Klimeck has refused to talk to reporters, but a National Transportation Safety Board investigator revealed in June that Klimeck had told him that he was only going 30 m.p.h. in third gear at the time the bus went out of control. The CHP concluded otherwise.

"Speed was the only cause of this accident," DeGroff noted, saying investigators estimated that Klimeck was going 66.4 m.p.h.--nearly as fast as the bus was capable of going--as he went south on U.S. 395, 20 miles north of Bridgeport.

At that point the narrow, two-lane highway snakes through a narrow gorge in a series of "S" curves that parallel the Walker River. Coming into the first curve, investigators said, Klimeck veered across the center line, cutting the corner.

A yellow caution sign there warns motorists that the maximum safe speed is 40 m.p.h., investigators said, indicating that Klimeck probably could have made it through at the legal speed of 55 m.p.h. However, said Highway Patrolman Rick Sinor, the big German-built bus veered off the shoulder of the highway on the next curve and nearly hit a rocky embankment.

Investigators determined from tire marks that Klimeck fought the wheel, trying to steer back onto the highway. According to Sinor, Klimeck's careening bus almost hit an oncoming car and, to avoid the collision, he apparently steered hard right, smashing into a guard fence.

The bus then veered back across two lanes of traffic, flipped onto its side and rolled over into the river, rear end first, coming to rest on a boulder. The rear half of the bus was submerged.

When the bus rolled over, some of the victims were thrown through the smashed windows. Others were trapped in the bus, where several drowned. The fast-moving river washed several of the victims miles downstream.

Investigators plan to discuss the possibility of filing charges against Starline with the Mono County district attorney because driver logs show that the company had given Klimeck a tour schedule that could not be legally met if he obeyed safety laws limiting the number of hours he could actually drive, DeGroff said.

Klimeck's log on May 26 (on the trip from Santa Monica to Reno) revealed that he spent 12 1/2 hours behind the wheel and worked 17 hours that day. Federal Department of Transportation regulations limit a driver to 10 hours behind the wheel during a 15-hour day, explained Bruce Lupoli, one of the investigators.

In a telephone interview from Bridgeport, Mono County Dist. Atty. Stan Eller said, "No final decision has been made on whether or not we will file criminal charges against Klimeck in this case."

Eller said he and his staff have the CHP report, but they are doing their own investigation.

Witnesses Quizzed

"We are questioning the witnesses again and expect to complete our investigation within two weeks," Eller said.

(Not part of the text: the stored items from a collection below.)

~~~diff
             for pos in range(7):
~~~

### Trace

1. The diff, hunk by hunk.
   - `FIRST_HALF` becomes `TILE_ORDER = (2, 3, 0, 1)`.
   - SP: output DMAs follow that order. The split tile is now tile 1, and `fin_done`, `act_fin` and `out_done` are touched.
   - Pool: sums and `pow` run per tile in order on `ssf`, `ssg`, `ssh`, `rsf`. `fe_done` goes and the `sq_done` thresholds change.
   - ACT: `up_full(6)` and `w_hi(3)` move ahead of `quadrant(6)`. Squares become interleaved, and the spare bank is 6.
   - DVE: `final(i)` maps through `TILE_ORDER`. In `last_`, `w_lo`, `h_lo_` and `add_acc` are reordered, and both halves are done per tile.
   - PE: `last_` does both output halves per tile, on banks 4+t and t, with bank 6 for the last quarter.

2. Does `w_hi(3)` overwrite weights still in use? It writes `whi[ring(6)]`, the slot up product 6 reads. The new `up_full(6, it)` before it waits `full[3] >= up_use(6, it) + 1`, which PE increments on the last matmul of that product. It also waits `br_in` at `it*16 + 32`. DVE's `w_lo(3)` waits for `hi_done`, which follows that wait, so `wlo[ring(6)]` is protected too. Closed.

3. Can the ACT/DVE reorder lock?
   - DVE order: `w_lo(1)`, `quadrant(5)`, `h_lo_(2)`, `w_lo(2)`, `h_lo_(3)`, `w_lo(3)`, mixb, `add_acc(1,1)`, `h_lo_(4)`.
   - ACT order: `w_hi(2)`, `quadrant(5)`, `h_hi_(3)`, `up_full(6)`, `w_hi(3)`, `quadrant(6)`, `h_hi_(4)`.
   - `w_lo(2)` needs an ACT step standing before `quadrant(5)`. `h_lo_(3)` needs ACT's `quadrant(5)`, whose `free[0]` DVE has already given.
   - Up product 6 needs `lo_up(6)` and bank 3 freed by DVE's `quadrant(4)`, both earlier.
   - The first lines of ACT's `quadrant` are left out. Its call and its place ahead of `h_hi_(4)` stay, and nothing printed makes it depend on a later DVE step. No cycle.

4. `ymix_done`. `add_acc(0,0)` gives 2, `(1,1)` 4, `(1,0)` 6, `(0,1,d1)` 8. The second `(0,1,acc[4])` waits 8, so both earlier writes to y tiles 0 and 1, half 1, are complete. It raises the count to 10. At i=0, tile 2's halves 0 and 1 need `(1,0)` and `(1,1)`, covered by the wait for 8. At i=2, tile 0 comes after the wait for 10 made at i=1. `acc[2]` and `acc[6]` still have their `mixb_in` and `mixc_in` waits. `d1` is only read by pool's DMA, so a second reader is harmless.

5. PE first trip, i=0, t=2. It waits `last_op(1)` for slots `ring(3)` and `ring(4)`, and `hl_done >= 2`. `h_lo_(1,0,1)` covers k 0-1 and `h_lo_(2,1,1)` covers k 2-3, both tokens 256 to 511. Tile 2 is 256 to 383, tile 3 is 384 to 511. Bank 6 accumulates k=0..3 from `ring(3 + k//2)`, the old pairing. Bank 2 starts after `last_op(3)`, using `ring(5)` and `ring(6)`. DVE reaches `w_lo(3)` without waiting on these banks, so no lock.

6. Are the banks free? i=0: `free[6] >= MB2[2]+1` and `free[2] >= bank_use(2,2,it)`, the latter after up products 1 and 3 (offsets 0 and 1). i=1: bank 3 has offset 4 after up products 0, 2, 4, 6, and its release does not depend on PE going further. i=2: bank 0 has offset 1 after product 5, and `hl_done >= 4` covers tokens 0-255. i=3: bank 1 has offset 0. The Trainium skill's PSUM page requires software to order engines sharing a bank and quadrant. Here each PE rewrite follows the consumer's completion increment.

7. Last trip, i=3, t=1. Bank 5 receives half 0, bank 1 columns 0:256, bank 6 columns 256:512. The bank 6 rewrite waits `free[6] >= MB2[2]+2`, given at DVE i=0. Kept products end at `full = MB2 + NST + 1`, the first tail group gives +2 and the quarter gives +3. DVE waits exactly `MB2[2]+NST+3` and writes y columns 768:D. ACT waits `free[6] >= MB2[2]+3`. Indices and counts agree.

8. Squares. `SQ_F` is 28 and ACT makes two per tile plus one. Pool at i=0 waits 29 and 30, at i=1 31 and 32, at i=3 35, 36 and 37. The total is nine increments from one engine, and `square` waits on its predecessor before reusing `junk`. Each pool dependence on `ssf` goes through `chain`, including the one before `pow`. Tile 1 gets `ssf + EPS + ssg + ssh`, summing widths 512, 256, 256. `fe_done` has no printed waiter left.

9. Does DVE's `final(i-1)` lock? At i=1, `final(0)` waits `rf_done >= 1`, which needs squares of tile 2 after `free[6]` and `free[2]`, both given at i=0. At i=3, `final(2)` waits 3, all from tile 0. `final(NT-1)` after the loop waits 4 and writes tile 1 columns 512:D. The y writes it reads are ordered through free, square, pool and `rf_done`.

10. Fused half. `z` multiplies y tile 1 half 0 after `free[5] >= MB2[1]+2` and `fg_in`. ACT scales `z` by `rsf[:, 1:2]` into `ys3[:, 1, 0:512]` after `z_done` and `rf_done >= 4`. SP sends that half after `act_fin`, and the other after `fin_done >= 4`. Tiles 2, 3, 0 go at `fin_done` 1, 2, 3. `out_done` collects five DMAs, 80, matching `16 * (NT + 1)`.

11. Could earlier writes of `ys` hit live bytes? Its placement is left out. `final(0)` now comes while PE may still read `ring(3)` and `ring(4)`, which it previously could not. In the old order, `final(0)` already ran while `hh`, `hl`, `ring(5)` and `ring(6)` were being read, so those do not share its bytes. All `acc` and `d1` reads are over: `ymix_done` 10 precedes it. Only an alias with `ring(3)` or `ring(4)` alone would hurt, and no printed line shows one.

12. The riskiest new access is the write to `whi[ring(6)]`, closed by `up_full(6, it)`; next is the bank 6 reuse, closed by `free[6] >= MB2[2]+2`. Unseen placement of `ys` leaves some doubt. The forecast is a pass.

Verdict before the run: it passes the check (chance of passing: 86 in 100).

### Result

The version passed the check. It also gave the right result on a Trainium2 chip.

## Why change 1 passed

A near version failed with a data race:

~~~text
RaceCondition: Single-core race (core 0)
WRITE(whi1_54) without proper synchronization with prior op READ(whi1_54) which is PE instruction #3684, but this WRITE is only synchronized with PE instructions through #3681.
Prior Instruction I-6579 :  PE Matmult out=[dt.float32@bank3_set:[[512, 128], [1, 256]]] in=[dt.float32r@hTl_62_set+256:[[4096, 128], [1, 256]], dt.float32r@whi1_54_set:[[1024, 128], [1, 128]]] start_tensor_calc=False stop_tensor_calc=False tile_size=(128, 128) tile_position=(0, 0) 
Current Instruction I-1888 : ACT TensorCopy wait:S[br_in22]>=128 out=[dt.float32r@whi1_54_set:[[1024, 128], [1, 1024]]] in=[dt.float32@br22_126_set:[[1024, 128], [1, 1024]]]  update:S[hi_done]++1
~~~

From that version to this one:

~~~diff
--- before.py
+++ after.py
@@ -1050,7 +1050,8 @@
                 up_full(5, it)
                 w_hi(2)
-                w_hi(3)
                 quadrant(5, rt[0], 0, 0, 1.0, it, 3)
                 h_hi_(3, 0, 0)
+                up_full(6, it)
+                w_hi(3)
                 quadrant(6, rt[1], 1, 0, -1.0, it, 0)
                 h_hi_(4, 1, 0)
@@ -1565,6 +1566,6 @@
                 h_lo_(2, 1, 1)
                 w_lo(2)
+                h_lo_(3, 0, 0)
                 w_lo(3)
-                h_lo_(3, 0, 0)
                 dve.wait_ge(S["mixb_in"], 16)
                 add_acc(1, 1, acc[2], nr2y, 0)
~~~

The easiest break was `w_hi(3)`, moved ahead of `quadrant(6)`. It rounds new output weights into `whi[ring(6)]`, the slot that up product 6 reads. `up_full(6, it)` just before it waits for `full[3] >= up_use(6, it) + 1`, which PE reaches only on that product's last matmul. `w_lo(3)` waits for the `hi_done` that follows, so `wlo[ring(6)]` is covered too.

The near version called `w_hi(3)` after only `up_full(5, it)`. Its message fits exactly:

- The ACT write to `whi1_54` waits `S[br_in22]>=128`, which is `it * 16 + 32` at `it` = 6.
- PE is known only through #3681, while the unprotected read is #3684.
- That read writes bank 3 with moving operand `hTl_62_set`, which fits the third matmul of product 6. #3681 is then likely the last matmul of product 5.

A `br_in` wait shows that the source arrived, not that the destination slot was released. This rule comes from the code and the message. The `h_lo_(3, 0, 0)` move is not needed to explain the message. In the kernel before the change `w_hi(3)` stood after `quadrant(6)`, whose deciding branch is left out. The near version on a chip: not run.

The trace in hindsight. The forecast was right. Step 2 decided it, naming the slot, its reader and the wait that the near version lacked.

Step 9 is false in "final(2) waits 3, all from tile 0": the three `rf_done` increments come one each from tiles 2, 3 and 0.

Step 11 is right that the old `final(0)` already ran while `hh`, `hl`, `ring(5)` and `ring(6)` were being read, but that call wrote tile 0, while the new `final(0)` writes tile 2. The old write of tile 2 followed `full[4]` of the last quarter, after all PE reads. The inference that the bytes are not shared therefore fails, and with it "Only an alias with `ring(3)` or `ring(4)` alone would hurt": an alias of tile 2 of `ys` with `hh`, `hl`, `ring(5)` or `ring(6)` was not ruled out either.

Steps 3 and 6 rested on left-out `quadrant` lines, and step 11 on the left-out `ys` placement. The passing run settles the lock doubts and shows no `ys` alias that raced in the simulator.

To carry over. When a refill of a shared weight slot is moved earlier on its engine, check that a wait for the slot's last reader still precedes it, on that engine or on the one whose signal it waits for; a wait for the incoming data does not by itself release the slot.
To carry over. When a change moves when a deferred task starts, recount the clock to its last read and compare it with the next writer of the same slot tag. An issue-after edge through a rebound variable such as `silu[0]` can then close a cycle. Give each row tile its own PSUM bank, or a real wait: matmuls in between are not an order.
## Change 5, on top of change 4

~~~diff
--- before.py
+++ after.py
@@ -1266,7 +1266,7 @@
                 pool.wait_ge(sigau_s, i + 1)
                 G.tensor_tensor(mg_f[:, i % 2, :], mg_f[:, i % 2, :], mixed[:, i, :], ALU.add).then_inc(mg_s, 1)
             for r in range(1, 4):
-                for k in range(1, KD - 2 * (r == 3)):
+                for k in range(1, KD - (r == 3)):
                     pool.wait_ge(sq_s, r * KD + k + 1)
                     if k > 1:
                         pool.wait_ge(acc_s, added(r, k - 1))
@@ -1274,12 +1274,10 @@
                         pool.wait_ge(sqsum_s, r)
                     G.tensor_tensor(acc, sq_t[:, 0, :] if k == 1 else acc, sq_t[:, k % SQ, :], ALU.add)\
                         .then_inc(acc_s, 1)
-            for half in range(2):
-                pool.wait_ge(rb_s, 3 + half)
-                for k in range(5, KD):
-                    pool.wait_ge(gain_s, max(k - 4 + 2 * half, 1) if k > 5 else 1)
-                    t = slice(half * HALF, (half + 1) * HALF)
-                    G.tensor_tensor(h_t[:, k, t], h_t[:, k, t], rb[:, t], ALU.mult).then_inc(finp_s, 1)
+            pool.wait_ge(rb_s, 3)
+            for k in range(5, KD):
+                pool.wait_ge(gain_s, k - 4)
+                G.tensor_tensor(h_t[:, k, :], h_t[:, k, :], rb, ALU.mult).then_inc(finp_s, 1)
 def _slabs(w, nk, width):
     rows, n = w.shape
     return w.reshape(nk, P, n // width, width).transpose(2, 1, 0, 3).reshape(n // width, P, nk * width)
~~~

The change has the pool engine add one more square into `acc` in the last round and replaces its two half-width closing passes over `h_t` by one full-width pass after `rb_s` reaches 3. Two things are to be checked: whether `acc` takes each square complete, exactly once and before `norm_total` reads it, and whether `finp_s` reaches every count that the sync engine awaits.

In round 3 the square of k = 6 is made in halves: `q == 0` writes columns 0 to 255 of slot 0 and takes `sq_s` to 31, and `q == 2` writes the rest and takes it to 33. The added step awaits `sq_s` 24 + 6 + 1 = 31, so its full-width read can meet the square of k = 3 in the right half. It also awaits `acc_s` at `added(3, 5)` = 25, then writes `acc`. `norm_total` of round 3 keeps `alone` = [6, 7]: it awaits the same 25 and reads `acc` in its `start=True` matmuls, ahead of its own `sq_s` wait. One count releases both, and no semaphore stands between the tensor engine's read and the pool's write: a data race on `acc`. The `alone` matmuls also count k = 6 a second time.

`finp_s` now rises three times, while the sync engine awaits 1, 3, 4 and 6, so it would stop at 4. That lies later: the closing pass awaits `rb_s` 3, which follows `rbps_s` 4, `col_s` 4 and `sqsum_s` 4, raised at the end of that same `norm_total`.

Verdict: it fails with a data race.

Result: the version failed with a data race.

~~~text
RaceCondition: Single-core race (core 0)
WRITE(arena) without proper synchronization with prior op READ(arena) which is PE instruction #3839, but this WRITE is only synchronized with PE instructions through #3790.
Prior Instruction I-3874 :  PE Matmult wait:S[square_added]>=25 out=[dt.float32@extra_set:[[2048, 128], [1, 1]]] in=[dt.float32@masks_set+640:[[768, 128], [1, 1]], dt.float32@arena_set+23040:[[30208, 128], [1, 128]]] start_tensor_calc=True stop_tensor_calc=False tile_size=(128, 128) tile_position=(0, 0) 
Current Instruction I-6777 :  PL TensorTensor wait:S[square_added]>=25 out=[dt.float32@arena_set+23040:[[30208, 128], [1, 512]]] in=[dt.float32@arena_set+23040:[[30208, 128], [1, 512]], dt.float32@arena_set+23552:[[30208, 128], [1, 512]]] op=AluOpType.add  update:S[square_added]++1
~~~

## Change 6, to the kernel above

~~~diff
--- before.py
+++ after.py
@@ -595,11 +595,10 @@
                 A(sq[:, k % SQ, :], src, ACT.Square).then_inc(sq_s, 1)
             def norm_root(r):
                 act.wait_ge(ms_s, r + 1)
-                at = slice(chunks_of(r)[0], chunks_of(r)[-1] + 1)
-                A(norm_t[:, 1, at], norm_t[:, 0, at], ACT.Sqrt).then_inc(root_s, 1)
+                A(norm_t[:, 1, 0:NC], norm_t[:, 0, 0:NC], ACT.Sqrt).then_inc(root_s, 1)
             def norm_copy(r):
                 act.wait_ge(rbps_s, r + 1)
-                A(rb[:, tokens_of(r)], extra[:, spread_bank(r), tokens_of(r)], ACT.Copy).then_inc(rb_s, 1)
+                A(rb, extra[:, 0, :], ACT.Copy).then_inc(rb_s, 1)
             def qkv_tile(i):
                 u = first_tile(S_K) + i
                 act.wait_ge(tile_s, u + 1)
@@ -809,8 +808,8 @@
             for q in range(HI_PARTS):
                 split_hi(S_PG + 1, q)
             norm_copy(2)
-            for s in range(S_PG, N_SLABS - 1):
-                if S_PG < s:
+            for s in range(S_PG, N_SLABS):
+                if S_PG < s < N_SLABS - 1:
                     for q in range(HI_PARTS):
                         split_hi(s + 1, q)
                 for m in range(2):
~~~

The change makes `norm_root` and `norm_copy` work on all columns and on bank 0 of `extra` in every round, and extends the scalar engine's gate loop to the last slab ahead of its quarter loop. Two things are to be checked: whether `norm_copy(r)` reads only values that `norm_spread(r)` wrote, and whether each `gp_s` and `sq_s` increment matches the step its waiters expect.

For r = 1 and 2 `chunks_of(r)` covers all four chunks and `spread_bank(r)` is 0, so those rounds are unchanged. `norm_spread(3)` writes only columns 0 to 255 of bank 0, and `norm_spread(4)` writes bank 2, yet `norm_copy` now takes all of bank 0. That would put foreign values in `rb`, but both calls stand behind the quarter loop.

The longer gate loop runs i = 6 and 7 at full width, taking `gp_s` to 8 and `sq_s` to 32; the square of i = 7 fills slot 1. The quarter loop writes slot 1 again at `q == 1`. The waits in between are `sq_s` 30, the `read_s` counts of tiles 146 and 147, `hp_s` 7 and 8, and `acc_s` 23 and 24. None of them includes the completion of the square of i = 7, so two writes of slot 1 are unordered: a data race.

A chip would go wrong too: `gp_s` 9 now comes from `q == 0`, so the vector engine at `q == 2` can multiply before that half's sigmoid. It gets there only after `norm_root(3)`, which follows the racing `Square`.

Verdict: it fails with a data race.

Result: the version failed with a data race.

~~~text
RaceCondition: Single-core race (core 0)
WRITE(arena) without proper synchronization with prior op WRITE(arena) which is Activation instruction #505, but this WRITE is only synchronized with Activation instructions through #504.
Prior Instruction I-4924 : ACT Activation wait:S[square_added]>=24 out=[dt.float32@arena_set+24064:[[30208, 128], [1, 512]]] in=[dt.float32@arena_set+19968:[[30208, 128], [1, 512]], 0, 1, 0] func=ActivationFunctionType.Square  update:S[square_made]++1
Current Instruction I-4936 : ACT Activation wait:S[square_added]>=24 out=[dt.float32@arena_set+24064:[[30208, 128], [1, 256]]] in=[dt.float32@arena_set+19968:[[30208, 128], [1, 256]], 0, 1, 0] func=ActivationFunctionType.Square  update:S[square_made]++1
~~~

While Klimeck was driving with a valid commercial Class 2 license at the time of the accident, Department of Motor Vehicles officials say he may not have been entitled to the license for medical reasons.

DMV spokesman Edward Snyder told reporters that Klimeck's license is being suspended effective today because he did not have a valid Department of Transportation medical certificate required of all Class 2 license holders.

The certificate, signed by a doctor, shows that a driver meets federal health safety standards. Drivers with serious heart problems, diabetes or other potentially debilitating medical problems cannot drive commercially.

Snyder refused to say what Klimeck's medical problems might be. CHP investigators would acknowledge only that they had been alerted to this deficiency by the NTSB, which is also investigating the accident.